Stanley sidled past our inspiration table, looking away from it, surreptitiously flicking away the Dali and then palming - I think is the best word to describe it - The Dream. Why did he do that? he was an accomplished thief. Cynics said he had just been practising, but if that had been the intention I am sure I would not have seen it go, even though I had been watching him. He could have taken the piano without being spotted! No, if I saw him take it, he had meant me to see him. Whatever, he settled himself behind a drawing board which he rested on his knees and propped against his desk. The reproduction was propped against a water jar. From time to time his two eyes would appear briefly over the top of the board or round the edge of it - vertically!

Silence for a bit - and then a monologue. I should point out that there were gaps in the monologue, well-judged, mostly, for effect, waiting for his words to sink in, I suspect.




I'm a-goin-a do Eve first... put 'er in...
her titties first, I think - and then 'er hair...
all black and curly-wurly, lovely grub...!
Gotter cross 'er legs coz she's a lady!

An' now I doin' Adam... here he comes...
He sees Eve dreaming wide awake.
"Wow!" he thinks, because 'e sees 'er titties...
only now it looks like she got three...
"Three, is it?" Adam says. "How come, my sister?"
But arf a mo', the middle one's a magic mushroom...
and she's arf eaten it... He says:
"And what you been a-up to, woman?"
An' she say:
O, Adam, the ole serpent there, he say if I eat all the mushrooms..."
"Get on with it woman... what if you do eat all the mushrooms?"
"I will see how all the magic spells in all the world are made..."
An' Adam says... "An' can you girl?"
She tells him how the trees are full of stars
an' all the planets in their courses spin around the twigs... An' Adam says:
"I'll have a bit of that, I think!" and bites the mushroom on 'er breast...
and soon 'e don't know which is tittie and which is mushroom,
so he says:
"An' that ole serpent, he teach you well, ole girl, coz now I don't know you tittie from you magic mushroom...
But you should cover them things up, sweetheart, for they be powerful bright
to bring down any man..."
An' she wild! She veery wild... She get up and she slap his face good an' hard.
"The Gooooooooooood LLLLawd, he gave me these 'ere titties, boy," she say. "You hear me boy? The goooooood LLLLlawd did...! An' no one aint-a-gone-a tellllll me what to do with mar titties, save the Gooooood LLLLLLawd... Hallelujah boy!"


The eyes came round the board for the umpteenth time.
An' that mean you, too, man-behind-the-desk, there! No one ant-a-gone-a tell me what to doooo with marrrr bones, save that same Goooooood LLLLLawd... Hallelujah man!

The monologue petered out at this point, so I wandered round the room, coming last to Stanley. He had painted a cartoon, night-club world, with speech bubbles, though the speech in them was indecipherable. It was a world of strippers, booze and couplings.
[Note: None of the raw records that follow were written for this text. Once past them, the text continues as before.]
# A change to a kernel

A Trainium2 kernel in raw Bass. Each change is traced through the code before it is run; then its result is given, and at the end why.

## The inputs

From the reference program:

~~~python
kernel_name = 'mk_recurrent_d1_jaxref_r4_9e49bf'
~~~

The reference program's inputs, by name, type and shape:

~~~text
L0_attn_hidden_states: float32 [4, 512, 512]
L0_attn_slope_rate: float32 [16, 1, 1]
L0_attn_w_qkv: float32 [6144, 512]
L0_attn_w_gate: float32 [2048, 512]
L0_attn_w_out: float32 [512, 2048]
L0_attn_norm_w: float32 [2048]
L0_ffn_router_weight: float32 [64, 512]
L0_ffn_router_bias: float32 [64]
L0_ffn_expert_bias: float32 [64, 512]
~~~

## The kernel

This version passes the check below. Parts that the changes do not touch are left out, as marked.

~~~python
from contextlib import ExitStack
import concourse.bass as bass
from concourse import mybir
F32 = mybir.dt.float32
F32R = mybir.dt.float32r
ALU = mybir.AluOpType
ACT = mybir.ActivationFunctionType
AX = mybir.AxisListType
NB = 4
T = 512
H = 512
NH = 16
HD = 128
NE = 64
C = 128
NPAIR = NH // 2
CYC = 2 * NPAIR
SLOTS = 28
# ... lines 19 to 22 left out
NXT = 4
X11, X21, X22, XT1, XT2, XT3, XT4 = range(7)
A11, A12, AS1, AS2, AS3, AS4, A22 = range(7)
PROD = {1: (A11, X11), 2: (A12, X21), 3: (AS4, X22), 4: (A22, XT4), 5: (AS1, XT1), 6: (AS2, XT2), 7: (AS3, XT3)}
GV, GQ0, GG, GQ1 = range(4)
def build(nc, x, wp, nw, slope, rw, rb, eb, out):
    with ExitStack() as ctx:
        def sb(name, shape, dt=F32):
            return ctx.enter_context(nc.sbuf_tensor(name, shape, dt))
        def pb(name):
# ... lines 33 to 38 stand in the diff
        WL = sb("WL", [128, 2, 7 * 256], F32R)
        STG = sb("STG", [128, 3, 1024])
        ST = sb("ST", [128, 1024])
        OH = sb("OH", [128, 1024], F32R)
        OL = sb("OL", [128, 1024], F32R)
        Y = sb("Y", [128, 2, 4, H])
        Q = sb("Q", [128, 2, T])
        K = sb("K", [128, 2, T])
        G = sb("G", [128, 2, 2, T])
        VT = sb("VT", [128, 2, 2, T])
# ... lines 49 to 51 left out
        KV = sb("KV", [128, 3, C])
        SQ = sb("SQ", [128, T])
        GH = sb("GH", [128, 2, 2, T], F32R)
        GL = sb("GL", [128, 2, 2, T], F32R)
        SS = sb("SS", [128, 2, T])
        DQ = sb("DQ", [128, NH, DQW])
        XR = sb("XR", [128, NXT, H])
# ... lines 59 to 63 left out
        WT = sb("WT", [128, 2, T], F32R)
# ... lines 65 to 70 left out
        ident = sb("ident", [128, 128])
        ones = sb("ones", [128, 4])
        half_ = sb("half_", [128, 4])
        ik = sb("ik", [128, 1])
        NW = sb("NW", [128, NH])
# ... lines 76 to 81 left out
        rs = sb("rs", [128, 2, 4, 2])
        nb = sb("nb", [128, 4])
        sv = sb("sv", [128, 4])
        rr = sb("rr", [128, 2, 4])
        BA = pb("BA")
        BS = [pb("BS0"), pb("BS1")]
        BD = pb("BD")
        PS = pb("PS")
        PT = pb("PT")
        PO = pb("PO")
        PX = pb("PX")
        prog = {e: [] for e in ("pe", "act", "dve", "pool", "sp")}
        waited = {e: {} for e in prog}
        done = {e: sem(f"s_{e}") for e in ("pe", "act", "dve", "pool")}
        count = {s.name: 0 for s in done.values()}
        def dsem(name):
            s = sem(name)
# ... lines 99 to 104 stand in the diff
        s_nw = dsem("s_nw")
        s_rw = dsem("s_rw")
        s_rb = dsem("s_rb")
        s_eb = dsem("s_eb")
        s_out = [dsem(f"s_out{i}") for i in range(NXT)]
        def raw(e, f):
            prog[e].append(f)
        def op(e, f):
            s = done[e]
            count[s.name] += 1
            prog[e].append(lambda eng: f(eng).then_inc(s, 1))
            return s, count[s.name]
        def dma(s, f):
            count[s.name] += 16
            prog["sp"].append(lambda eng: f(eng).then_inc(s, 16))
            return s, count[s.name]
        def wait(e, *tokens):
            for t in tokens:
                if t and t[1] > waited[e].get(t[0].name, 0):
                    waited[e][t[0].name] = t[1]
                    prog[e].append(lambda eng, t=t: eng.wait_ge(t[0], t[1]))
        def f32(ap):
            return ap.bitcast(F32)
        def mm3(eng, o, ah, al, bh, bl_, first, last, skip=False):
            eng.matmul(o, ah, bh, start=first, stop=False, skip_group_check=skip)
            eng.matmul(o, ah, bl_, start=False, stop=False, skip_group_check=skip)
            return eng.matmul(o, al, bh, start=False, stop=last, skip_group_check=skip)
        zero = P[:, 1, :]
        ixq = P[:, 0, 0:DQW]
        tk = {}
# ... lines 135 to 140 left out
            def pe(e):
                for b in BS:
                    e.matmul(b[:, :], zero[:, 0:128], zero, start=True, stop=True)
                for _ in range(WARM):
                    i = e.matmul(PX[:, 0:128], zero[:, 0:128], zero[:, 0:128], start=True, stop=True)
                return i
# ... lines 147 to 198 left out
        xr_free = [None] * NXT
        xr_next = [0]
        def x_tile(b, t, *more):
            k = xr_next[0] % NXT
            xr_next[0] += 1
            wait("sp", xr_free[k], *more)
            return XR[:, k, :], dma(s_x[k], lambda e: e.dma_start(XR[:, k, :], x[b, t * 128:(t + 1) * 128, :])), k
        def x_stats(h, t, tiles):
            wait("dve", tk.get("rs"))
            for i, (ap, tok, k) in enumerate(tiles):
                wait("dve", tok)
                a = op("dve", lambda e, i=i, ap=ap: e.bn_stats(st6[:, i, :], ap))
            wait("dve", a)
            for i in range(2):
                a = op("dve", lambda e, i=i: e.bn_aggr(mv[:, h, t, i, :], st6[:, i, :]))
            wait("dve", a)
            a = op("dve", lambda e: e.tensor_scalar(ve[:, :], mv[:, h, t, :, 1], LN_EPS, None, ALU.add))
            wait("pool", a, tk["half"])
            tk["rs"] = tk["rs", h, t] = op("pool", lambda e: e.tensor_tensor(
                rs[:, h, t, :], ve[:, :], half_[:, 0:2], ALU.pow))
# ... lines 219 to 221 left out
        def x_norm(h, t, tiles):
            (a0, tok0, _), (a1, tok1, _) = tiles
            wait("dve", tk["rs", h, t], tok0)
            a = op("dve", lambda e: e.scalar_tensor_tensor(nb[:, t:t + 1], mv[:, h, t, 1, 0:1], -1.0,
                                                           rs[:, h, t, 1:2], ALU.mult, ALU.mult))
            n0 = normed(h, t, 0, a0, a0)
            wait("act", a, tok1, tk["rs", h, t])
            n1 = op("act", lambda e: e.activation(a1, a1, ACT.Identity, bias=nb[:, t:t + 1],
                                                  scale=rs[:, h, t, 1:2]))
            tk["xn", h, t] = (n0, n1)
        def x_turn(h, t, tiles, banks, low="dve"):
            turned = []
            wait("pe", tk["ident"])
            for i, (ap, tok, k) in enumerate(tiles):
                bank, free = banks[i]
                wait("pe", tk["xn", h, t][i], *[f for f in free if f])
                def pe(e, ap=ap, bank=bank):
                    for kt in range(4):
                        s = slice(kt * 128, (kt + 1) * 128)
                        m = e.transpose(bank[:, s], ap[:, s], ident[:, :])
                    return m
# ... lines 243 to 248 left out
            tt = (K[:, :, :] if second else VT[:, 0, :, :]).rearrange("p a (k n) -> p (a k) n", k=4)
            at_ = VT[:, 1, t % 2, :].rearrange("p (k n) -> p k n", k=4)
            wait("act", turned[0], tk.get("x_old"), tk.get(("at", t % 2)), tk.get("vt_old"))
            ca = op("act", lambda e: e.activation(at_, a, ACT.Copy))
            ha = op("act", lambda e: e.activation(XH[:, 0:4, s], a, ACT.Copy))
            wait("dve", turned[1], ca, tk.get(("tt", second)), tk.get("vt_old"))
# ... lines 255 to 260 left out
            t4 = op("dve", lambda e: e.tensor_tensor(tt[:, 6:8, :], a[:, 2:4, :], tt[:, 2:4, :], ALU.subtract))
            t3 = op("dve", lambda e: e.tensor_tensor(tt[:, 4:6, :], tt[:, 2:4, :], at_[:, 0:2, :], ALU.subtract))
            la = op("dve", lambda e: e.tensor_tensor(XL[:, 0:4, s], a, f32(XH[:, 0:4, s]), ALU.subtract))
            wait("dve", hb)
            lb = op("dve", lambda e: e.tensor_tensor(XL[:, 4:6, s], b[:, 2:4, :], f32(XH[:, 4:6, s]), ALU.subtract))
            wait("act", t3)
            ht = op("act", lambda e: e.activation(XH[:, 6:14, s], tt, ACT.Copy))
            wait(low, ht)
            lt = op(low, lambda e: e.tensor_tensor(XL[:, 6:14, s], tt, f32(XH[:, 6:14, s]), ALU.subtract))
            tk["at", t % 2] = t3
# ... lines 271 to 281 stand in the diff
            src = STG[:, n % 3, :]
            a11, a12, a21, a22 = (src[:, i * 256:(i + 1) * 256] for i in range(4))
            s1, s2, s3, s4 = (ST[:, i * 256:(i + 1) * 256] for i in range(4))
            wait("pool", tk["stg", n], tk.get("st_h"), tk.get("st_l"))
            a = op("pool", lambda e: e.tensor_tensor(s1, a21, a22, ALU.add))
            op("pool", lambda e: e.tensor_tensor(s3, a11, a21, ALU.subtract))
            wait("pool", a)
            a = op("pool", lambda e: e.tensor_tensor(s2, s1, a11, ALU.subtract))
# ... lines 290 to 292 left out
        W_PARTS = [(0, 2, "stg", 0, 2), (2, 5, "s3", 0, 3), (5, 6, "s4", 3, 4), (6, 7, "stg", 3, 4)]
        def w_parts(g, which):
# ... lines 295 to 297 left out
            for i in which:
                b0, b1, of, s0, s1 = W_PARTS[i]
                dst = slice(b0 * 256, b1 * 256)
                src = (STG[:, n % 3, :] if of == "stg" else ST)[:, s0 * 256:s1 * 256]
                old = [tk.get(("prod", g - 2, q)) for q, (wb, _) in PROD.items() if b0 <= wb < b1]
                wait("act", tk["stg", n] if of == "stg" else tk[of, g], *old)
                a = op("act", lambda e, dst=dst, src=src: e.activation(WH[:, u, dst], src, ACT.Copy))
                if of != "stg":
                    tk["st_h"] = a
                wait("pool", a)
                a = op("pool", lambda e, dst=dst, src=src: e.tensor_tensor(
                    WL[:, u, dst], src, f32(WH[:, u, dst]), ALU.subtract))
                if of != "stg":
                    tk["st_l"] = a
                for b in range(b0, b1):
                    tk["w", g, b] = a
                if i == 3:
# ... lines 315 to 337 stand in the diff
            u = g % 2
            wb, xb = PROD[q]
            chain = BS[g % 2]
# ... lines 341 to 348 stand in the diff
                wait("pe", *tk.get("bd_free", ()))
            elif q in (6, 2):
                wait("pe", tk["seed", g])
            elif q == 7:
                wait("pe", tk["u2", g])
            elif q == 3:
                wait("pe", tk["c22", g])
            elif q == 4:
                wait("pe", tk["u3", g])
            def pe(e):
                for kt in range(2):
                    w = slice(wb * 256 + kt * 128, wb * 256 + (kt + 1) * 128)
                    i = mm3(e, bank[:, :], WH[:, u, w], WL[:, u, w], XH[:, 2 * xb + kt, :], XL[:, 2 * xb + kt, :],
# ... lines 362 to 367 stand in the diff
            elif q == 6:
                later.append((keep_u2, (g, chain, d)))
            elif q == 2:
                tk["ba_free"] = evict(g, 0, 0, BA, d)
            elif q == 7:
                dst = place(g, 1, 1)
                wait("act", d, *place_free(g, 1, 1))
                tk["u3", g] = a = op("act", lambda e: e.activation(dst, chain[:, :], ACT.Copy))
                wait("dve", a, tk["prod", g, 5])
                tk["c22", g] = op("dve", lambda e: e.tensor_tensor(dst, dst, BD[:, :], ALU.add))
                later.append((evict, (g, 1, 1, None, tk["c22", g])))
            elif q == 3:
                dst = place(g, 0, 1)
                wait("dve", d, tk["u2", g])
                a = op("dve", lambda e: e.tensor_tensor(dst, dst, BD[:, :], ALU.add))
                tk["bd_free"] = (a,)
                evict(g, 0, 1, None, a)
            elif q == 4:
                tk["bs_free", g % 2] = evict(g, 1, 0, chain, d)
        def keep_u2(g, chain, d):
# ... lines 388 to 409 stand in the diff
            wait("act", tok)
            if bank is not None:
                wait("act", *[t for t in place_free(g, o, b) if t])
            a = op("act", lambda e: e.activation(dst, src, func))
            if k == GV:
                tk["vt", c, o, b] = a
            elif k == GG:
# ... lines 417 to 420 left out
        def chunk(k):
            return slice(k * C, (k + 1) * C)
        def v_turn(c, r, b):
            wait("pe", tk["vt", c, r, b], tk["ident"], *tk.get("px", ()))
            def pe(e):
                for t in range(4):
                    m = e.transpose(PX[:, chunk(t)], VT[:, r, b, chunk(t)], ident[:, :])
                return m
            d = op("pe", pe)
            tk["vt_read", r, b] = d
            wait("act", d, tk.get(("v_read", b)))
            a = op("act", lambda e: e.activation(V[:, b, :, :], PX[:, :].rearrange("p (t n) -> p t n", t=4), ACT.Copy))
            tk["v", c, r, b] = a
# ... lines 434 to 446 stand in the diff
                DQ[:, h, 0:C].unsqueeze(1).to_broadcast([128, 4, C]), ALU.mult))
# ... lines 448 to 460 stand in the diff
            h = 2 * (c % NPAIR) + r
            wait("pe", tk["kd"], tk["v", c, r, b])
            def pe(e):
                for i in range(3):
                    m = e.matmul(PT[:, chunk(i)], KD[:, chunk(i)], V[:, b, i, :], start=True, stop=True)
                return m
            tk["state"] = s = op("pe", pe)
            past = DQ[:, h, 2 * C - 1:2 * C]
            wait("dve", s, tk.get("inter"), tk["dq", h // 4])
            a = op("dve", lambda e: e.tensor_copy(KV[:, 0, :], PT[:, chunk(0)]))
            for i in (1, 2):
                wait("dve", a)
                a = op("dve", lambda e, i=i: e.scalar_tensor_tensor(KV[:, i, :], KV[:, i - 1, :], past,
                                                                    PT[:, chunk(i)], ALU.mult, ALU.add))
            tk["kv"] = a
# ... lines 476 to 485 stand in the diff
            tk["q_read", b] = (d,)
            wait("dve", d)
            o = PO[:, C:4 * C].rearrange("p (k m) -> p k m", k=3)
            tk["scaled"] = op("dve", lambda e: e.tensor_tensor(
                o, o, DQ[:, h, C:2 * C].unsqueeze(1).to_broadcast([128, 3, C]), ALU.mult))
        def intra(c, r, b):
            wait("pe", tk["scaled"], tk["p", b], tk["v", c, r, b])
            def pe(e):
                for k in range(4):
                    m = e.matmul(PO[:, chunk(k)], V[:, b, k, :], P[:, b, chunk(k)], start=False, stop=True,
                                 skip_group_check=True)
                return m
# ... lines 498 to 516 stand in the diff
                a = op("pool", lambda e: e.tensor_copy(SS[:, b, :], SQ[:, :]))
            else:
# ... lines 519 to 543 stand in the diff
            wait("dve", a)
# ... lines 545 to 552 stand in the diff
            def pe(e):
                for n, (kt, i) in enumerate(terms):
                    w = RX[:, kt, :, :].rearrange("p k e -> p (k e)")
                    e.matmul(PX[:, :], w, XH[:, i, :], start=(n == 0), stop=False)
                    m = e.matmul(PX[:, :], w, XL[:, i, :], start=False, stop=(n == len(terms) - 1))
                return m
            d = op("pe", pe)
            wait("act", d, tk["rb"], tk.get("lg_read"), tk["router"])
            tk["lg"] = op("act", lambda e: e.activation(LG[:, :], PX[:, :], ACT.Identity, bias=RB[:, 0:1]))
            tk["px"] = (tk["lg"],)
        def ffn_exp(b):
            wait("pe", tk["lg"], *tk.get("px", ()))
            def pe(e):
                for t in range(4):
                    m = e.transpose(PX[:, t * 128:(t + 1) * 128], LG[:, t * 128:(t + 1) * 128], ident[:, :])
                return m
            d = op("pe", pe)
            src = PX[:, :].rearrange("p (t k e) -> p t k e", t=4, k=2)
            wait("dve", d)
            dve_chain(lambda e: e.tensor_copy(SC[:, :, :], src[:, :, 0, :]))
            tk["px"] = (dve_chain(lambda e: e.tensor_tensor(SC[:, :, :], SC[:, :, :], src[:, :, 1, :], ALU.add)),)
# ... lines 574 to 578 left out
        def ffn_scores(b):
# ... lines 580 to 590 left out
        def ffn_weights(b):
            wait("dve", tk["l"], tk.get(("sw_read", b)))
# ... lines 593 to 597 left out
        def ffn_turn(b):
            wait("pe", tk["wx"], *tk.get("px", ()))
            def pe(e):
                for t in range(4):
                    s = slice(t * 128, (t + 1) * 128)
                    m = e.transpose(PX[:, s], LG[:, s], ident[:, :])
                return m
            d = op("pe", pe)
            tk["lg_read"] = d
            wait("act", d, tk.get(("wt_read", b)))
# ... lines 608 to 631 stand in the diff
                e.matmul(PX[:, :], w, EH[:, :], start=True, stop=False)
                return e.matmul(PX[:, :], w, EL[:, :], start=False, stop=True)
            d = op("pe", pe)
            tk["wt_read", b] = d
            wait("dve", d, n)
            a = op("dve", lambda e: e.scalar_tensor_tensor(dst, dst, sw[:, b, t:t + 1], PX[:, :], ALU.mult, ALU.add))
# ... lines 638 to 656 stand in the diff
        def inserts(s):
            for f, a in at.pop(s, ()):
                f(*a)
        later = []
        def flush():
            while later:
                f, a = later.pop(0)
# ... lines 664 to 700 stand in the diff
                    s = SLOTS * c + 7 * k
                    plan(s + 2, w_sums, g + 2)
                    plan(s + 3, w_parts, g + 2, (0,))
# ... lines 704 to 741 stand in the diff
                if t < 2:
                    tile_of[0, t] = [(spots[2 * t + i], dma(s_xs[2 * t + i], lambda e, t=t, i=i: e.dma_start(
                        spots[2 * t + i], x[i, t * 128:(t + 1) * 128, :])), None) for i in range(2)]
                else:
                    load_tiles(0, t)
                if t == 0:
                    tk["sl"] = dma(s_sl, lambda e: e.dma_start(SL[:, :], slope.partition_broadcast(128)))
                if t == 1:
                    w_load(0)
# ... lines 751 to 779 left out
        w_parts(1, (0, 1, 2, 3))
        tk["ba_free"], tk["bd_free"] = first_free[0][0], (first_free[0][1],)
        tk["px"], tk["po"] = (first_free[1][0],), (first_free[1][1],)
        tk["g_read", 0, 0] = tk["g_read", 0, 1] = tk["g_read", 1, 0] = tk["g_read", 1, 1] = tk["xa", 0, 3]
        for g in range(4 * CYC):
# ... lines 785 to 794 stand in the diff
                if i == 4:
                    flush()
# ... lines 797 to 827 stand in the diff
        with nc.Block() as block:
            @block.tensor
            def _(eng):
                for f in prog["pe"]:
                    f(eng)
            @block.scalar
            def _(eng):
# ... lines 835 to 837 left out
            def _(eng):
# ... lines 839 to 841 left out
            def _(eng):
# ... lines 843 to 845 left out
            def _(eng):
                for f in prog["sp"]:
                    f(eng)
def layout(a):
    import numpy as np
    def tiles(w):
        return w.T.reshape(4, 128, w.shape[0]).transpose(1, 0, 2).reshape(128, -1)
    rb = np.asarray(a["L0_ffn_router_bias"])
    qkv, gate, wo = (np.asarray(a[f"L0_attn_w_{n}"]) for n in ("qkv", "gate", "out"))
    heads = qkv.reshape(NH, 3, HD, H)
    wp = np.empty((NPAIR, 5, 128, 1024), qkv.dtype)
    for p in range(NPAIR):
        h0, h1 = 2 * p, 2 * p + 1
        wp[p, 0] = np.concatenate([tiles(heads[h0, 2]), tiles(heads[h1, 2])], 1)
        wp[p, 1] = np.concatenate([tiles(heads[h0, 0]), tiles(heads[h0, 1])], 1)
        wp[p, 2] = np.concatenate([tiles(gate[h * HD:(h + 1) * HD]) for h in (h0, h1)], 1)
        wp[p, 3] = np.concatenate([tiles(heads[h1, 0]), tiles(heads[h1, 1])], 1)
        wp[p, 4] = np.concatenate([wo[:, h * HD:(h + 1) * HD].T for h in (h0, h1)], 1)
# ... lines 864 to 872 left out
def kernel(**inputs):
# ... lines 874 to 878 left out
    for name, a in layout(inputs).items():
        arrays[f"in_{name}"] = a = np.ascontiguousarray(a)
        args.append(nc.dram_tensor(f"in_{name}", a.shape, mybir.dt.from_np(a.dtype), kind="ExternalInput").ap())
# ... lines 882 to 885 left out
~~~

Surprise, surprise, Eve's legs were not crossed as he had said.
A busty blonde was dancing with the snake.

I pointed to the bubble coming out of Eve's mouth, and asked what it said.
He replied: "You just like all the men, you only wanting one thing, boy!"
an' Adam, he saying "Yup, coz that's what the Goooooooood LLLLLord gave it for!"
An' wanna know what Adam sees?
he asked, looking up at me.
I said that I would very much like to know what Adam can see.
He sees man building houses five miles high
an' painting smoke across the sky. He sees the blue dome over Eden
an' he sees it blow away all that hot air that's blown out by that dick in the white coat.





Later he added skyscrapers to the background.

I thought this might be an opportune moment to use this as my post, being that we have been having a discussion partly about the link between speech and painting. Okay, this is not quite what any of us had in mind, but it could be seen as a comment of sorts.

As another side issue, there is the question of the coincidence of both stories revolving around The Garden of Eden. Not down to any influence from me, I do assure you, and not such a coincidence as it might seem, for, looking back, I am quite surprised at the number of occasions on which, with an absolutely free choice, children have raised or used the story. Even children who could think of no other story from The Bible, would know and use that one. The second most popular Biblical story was Noah and the flood. Nothing else came near. The New Testament was nowhere. Those two stories must resonate very deeply with something in our psyches, I think.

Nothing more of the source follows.